Le acquisizioni italiane all’estero. Ma le possibilità di acquisizioni all’estero si aprono anche per le imprese italiane. Proprio la Spagna è il terreno di conquista preferito per i nostri connazionali. Gli investimenti italiani nel paese iberico sono arrivati nel 2007 a 18mila milioni di euro. Il caso più significativo è stato sicuramente l’acquisto da parte di Enel della prima compagnia elettrica spagnola, la Endesa.
La Barilla ha comprato la francese Harry’s e la svedese Wasa, la Luxottica ha comprato l’americana Ray-Ban. L’azienda farmaceutica Diasorin di Vicenza ha comprato l’americana Abbot Laboratories, la romana Sigma Tau ha acquistato la statunitense Enzon Pharmaceuticals. Interpump, azienda leader nella tecnologia, ha assimilato nel corso degli anni 20 marchi, realizzando l’80% del fatturato all’estero, con vendite in 60 paesi.
E va bene comunque anche il settore dei motori. Ducati e Mv Augusta sono tornati italiani. Senza parlare del caso più clamoroso della Fiat, primo azionista della Chrysler: oggi è al 53,5%, ma l’obiettivo è salire al 58,5% entro la fine dell’anno.
Il rapporto fra le acquisizioni straniere in Italia e quelle italiane all’estero, secondo uno studio commissionato dal Corriere della Sera e pubblicato lo scorso 5 agosto, è però di due a uno. Ogni due miliardi in acquisizioni fatte da aziende straniere in Italia, un miliardo viene investito dalle nostre per espandersi oltreconfine.

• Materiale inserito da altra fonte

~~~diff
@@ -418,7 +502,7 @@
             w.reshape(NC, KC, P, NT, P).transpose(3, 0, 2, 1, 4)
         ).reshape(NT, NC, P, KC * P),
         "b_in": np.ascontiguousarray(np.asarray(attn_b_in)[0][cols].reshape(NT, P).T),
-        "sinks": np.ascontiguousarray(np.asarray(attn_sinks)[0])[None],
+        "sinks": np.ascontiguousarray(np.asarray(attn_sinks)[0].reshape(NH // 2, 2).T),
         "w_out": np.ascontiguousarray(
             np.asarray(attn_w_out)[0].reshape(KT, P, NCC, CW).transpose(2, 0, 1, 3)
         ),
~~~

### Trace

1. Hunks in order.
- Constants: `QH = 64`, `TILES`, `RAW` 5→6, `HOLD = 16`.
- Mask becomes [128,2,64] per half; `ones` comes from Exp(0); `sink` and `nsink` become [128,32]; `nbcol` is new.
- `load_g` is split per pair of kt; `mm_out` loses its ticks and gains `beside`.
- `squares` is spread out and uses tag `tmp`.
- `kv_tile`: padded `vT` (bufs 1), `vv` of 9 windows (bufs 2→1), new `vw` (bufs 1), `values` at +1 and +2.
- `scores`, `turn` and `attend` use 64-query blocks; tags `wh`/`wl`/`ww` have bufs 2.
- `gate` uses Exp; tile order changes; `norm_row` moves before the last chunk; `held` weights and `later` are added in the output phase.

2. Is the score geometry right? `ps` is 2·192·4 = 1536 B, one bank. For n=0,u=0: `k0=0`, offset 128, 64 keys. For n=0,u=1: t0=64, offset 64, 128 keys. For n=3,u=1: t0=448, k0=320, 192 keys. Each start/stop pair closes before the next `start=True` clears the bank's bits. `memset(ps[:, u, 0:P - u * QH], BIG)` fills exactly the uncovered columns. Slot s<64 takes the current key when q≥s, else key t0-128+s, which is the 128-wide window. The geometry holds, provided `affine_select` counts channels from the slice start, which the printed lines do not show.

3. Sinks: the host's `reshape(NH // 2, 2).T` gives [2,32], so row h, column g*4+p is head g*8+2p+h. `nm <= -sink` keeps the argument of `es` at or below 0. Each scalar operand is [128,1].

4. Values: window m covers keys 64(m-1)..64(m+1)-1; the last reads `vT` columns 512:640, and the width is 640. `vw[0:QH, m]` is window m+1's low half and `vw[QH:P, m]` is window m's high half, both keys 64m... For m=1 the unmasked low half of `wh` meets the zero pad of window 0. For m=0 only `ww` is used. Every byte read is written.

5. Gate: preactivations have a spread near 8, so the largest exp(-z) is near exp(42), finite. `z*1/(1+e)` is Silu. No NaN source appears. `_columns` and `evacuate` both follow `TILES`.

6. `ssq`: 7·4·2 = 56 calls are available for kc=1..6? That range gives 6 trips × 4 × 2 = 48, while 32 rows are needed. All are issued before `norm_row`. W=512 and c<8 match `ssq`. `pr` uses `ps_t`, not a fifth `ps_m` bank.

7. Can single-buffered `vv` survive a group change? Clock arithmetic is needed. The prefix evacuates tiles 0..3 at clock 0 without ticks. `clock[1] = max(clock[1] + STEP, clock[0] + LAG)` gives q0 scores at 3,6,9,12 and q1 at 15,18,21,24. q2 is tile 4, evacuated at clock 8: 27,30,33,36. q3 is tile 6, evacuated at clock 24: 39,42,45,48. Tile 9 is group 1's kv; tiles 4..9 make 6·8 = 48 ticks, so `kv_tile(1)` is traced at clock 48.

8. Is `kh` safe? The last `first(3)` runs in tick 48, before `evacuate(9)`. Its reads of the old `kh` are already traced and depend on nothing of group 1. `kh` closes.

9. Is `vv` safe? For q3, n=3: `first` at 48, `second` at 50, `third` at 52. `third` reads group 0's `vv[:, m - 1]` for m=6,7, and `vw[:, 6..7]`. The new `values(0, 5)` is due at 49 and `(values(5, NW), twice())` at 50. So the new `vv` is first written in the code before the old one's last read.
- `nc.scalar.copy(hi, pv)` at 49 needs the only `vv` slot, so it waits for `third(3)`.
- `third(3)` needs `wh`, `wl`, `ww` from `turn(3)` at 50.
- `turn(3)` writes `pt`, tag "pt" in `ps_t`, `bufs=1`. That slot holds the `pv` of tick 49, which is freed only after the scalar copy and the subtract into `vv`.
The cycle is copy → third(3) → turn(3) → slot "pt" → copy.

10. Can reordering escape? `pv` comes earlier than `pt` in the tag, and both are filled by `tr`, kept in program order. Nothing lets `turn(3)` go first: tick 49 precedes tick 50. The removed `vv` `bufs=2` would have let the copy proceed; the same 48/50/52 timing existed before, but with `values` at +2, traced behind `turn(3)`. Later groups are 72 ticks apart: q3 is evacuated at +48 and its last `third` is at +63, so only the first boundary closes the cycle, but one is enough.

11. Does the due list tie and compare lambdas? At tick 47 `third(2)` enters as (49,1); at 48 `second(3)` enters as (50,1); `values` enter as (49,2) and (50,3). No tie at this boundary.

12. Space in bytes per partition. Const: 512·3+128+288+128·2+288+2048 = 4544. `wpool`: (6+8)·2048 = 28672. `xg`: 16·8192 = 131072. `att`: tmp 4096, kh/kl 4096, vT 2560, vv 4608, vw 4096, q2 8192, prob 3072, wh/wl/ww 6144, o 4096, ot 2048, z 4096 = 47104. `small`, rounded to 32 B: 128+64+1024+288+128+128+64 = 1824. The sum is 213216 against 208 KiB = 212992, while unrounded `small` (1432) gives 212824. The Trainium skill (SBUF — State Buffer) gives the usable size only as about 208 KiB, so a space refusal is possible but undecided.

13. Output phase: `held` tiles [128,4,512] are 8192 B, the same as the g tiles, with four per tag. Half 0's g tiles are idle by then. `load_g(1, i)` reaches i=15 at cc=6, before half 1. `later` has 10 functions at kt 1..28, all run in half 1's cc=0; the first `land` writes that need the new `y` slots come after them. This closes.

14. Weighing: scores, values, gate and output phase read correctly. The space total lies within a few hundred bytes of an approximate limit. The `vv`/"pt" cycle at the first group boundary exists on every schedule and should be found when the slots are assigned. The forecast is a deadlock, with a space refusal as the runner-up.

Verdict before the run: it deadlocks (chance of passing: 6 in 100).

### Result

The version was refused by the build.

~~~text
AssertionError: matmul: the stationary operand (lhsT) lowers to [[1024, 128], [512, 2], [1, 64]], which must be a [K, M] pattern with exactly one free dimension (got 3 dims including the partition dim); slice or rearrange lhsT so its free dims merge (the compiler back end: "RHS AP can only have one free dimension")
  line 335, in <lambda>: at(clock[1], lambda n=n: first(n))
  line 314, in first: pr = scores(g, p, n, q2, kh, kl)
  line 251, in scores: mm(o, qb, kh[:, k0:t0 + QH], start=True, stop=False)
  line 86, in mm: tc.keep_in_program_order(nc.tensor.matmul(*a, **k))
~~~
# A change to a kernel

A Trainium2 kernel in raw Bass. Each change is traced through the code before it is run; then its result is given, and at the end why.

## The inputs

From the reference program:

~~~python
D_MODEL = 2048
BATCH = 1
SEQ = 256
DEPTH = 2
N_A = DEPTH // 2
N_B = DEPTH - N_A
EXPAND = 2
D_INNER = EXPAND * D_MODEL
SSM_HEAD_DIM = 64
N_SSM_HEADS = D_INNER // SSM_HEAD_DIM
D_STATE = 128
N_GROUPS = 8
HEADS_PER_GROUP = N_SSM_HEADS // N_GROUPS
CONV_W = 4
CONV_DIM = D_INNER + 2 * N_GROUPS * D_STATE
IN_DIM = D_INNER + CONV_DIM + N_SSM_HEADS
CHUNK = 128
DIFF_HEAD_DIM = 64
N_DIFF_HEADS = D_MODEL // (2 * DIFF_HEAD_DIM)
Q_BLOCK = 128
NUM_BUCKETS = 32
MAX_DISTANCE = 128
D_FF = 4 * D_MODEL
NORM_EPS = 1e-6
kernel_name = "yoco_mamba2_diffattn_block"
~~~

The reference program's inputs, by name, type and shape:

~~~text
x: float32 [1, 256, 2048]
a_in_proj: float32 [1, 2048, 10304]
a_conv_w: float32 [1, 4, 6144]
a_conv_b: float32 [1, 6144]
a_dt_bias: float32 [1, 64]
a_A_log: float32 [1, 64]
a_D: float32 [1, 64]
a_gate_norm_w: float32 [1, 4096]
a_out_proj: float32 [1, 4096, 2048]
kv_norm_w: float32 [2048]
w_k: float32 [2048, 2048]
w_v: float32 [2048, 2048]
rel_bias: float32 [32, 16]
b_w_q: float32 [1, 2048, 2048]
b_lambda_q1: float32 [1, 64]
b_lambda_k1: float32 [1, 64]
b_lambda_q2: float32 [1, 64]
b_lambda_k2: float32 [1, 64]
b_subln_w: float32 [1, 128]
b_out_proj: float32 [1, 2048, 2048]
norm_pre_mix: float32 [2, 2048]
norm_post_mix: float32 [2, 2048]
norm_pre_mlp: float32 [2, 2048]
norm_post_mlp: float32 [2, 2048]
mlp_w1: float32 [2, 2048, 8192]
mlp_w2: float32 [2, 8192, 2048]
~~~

Non sembra facile invertire la tendenza, soprattutto perché il tessuto delle imprese italiane è rappresentato da piccole aziende, mentre i gruppi maggiori sono in gran parte controllati dallo stato. Più che le operazioni internazionali, il nodo da risolvere è la pianificazione di una seria politica industriale, ancora arretrata nel nostro Paese.